What Is A HIPAA Business Associate Agreement?

The HIPAA Business Associate Agreement (BAA) was constructed under the  U.S. Health Insurance Portability and Accountability Act of 1996. The HIPAA BAA will be a contract between the HIPAA covered entity and a Business Associate (BA). This contract was established to protect personal health information (PHI) in accordance with HIPAA guidelines.

The rules of HIPAA required covered entities and BAs to enter into these contracts to ensure and properly protect all health information.  Under HIPAA Rules, Business Associates are directly liable to civil, and sometimes criminal penalties, for disclosures of PHI that are not directly authorized by its contact. The BA is also liable for failing to protect electronic PHI, under HIPAA Security Rule.

Are You A Covered Entity?

Covered entities are defined by the HIPAA guidelines as any person or persons who electronically transmit any type of health information. These apply to:

• Health plans;
• Healthcare clearinghouses;
• Healthcare providers.

Who Is Not A Business Associate?

Business Associates are defined as a person, entity, or organization that is working with or providing needed services to covered entities who handle or disclose PHI or Personal Health Records (PHR). Along with persons and organizations, BAs may also be;

• Subcontractors that create/receive/maintain/transmit protected PHI;

Who Is Not A Business Associate?

Many people within the health and wellness industry do not fall under Business Associate standards, so it’s important to know the difference.

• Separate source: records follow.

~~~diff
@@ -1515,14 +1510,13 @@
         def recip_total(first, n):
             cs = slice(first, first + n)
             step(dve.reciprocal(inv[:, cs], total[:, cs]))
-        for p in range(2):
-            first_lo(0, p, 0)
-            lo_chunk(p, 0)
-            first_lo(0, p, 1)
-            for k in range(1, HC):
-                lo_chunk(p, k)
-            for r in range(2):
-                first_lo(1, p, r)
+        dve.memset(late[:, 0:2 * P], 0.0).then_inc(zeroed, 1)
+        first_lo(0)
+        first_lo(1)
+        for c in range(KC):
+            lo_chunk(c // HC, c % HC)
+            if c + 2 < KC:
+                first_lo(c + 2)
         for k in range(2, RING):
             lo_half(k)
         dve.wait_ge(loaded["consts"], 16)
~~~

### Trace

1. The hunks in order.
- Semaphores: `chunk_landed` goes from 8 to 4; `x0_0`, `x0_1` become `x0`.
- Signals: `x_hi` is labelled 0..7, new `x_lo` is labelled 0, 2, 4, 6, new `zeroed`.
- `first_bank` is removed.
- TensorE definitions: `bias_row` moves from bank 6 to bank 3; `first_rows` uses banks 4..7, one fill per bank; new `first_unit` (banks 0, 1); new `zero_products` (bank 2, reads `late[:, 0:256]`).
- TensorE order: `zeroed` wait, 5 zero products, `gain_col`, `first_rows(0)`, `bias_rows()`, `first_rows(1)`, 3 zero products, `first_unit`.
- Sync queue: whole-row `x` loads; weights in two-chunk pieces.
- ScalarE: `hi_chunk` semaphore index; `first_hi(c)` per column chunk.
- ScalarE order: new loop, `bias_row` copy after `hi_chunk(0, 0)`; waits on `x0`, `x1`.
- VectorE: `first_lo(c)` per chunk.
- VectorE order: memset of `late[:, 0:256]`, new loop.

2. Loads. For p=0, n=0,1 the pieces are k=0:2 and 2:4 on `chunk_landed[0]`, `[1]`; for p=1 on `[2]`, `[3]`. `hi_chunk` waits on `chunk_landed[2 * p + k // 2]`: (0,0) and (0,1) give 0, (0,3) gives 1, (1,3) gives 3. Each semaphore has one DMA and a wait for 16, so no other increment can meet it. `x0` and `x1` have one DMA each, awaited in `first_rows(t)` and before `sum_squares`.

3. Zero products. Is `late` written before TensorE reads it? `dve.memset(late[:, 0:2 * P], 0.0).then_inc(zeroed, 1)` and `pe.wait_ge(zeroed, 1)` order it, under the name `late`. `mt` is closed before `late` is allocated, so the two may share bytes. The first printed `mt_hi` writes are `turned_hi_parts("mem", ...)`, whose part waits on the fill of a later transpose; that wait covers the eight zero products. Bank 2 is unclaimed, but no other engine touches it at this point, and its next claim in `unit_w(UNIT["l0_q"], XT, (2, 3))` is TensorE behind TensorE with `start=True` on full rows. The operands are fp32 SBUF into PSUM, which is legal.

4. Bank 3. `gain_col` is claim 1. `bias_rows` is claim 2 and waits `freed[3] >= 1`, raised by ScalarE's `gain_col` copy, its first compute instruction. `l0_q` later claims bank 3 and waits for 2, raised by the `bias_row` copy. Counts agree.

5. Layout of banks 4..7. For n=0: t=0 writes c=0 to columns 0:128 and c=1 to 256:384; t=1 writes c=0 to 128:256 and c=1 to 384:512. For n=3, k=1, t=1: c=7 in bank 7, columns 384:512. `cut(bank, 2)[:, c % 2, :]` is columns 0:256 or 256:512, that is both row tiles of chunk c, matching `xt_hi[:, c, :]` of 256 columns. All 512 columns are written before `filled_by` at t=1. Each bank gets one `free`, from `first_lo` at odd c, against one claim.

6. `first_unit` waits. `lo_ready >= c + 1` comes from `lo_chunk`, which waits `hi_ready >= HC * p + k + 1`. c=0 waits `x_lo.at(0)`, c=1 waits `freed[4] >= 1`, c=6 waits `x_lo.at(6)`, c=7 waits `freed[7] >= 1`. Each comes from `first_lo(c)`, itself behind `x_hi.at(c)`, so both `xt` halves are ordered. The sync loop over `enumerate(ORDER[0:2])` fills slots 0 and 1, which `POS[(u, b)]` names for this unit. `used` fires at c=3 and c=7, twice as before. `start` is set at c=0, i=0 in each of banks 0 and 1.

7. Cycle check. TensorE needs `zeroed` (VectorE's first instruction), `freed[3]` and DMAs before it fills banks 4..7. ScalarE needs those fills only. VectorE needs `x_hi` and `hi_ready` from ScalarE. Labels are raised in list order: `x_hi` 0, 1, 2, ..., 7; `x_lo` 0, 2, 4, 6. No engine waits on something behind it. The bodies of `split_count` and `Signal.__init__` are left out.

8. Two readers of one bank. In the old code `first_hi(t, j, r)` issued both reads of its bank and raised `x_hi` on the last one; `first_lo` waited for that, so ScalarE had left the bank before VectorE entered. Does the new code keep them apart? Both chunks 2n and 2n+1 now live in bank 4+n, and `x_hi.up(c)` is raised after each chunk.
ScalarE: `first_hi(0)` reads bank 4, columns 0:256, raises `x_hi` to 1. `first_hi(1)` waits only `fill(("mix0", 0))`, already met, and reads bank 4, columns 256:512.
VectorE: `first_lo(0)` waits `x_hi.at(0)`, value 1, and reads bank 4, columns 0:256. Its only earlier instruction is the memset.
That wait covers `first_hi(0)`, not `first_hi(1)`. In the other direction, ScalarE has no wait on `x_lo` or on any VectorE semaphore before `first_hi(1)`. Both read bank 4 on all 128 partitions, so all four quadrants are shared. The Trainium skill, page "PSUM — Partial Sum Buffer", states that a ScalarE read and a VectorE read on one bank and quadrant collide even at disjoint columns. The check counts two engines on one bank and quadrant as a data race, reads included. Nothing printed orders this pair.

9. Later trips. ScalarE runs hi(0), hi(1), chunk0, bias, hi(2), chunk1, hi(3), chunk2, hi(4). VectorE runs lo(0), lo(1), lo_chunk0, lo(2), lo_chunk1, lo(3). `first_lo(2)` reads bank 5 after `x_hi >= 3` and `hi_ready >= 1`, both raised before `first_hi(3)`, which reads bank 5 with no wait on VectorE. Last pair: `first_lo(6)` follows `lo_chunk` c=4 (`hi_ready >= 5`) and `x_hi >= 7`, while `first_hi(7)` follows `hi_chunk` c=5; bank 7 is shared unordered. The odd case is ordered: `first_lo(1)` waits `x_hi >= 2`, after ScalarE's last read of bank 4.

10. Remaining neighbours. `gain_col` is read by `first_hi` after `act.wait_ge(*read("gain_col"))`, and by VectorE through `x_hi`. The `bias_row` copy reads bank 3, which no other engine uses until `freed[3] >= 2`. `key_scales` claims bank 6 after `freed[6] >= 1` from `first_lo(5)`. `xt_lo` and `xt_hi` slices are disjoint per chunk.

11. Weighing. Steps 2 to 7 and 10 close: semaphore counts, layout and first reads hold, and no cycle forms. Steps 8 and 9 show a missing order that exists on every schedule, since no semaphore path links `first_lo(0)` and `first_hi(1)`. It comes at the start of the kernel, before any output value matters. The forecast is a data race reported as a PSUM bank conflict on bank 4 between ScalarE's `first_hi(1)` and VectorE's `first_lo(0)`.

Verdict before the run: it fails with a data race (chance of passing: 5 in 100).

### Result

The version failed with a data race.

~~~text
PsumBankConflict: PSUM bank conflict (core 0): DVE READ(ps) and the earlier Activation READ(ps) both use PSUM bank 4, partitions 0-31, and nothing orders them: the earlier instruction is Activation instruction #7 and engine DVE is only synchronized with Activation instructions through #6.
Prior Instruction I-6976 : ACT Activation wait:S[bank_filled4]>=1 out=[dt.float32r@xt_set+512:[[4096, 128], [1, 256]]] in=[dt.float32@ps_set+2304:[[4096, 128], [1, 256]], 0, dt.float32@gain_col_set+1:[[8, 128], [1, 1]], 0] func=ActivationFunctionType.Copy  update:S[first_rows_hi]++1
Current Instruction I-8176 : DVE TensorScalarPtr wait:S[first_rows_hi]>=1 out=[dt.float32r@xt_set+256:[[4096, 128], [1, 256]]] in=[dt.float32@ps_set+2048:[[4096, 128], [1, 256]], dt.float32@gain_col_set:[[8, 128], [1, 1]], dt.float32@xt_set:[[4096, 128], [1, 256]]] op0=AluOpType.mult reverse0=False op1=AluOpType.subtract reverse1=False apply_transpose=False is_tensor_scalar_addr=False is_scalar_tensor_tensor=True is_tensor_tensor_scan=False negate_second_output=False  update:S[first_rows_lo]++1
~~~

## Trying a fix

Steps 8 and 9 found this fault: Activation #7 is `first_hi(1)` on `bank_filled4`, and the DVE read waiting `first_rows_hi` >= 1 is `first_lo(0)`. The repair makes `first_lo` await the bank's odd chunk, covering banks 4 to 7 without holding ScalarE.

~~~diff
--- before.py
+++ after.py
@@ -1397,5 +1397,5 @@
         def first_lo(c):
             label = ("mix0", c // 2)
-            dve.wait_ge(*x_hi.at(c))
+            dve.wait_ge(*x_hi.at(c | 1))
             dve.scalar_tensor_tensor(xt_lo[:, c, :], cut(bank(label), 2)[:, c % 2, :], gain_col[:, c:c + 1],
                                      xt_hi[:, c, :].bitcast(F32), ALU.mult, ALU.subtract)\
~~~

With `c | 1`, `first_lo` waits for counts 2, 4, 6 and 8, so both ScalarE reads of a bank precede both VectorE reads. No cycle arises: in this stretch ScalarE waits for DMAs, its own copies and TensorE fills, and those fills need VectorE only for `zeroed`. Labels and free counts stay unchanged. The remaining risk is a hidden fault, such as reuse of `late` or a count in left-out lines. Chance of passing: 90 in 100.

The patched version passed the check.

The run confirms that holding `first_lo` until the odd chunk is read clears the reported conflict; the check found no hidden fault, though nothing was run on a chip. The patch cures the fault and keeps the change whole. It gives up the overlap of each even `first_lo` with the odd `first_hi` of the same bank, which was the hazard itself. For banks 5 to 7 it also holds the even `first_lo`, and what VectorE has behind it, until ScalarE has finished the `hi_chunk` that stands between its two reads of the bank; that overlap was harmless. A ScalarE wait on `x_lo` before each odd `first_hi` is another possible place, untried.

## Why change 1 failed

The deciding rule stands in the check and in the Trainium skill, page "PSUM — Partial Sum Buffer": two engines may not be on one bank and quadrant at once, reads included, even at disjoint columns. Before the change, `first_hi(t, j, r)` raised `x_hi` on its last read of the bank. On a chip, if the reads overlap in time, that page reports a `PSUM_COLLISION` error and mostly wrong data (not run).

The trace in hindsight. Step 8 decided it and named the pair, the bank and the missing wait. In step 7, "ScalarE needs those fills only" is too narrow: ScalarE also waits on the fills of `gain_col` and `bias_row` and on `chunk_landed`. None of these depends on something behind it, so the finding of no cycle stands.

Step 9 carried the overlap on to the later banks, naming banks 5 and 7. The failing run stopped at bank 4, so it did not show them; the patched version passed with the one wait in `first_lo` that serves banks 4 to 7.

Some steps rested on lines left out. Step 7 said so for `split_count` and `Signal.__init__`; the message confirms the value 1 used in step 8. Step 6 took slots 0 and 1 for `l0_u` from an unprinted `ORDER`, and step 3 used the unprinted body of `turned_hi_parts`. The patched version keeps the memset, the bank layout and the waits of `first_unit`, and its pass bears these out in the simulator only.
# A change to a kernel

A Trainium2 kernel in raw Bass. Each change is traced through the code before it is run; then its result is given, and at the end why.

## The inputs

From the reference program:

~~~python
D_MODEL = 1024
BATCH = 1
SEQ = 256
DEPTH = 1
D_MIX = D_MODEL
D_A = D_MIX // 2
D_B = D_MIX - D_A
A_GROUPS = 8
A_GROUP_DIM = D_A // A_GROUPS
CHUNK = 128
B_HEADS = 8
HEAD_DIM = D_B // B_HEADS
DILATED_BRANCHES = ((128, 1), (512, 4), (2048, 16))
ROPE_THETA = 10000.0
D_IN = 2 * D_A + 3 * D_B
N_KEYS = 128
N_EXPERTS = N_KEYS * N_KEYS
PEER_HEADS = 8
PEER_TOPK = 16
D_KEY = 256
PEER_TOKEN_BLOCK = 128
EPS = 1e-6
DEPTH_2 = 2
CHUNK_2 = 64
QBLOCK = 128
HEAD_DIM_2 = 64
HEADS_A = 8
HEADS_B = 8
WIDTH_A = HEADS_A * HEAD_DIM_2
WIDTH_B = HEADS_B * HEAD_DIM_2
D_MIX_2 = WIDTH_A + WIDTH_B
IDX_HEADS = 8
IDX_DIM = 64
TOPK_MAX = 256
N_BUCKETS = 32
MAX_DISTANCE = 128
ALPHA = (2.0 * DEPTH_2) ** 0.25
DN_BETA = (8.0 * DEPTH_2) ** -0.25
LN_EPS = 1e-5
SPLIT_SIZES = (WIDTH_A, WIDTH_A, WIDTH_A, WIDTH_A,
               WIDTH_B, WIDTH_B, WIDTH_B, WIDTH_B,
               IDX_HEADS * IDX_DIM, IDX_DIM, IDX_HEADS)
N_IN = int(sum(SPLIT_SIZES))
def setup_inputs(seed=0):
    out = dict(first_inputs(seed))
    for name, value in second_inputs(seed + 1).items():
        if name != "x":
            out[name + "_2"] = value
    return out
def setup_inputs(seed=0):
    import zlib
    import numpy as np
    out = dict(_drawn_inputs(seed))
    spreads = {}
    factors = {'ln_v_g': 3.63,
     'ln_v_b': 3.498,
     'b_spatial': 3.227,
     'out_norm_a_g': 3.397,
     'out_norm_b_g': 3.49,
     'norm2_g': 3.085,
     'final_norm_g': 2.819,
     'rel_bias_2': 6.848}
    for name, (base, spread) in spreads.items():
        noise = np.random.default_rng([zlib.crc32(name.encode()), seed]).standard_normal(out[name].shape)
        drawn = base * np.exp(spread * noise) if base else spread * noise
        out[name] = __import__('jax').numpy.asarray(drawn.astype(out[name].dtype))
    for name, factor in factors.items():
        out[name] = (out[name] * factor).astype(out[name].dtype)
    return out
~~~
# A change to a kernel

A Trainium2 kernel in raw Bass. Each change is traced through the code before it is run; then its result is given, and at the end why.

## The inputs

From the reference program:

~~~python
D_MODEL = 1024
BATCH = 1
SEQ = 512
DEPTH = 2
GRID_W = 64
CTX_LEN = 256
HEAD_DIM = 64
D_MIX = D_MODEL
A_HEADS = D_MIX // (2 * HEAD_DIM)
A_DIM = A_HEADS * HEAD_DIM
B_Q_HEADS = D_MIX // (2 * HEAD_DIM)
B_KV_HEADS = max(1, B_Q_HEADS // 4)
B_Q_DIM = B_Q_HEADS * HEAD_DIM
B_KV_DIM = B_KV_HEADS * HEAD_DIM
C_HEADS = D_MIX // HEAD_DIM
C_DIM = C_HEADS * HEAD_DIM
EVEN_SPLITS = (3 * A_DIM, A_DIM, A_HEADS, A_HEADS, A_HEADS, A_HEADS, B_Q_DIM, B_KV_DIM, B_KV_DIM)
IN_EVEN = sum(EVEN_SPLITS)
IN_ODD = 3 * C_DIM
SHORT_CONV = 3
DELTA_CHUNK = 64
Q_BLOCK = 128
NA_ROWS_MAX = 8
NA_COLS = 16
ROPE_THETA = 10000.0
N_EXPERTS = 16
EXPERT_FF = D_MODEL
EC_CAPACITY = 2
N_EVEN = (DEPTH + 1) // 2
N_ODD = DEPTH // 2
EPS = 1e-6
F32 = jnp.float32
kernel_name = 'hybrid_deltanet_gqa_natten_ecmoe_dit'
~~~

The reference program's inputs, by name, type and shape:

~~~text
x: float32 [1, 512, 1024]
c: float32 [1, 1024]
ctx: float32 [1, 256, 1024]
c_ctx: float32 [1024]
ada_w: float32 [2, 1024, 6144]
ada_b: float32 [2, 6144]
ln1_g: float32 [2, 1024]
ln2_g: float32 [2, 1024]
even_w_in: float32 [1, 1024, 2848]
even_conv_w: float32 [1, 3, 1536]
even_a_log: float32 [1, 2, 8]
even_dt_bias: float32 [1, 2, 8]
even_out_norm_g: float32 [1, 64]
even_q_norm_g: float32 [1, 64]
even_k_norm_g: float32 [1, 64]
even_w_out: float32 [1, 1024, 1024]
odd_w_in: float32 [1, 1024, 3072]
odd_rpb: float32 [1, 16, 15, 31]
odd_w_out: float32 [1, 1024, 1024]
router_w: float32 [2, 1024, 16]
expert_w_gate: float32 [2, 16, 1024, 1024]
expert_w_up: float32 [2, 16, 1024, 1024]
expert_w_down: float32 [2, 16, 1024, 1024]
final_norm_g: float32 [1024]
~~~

Individuals who are not Business Associates are;

• Health care centers general workforce – Employees, faculty, residents, students;
• Employees providing treatment;
• Health center labs;
• People or organizations that have little to no exposure to health care information – telephone companies, internet providers, etc.;
• Companies that act as a 3rd party channel for PHIs like USPS, UPS, Fedex, etc..

Still Confused?

If you are still unsure if your establishment requires a BAA or not, we have 2 simple questions for you to answer.

• Is your Health Center (employer) releasing/disclosing Personal Health Information (PHI)?
• Does the receiver (recipient) of this PHI provide a service to/on behalf of your Health Center?

If you answered yes to both of these questions, you have a relationship that requires a BAA.

Worst Case Scenario

Hopefully, this can be avoided, but in the situation where your Business Associate doesn’t sign a BAA, there are needed measures that have to be taken. If your BA will not sign, this means they are not HIPAA compliant and PHI and PHR are not secure. By law, you will be required to notify the Secretary of Health & Human Services (HSS). Neglecting to obtain the needed and proper BAA from a BA is a serious situation, and should never be ignored.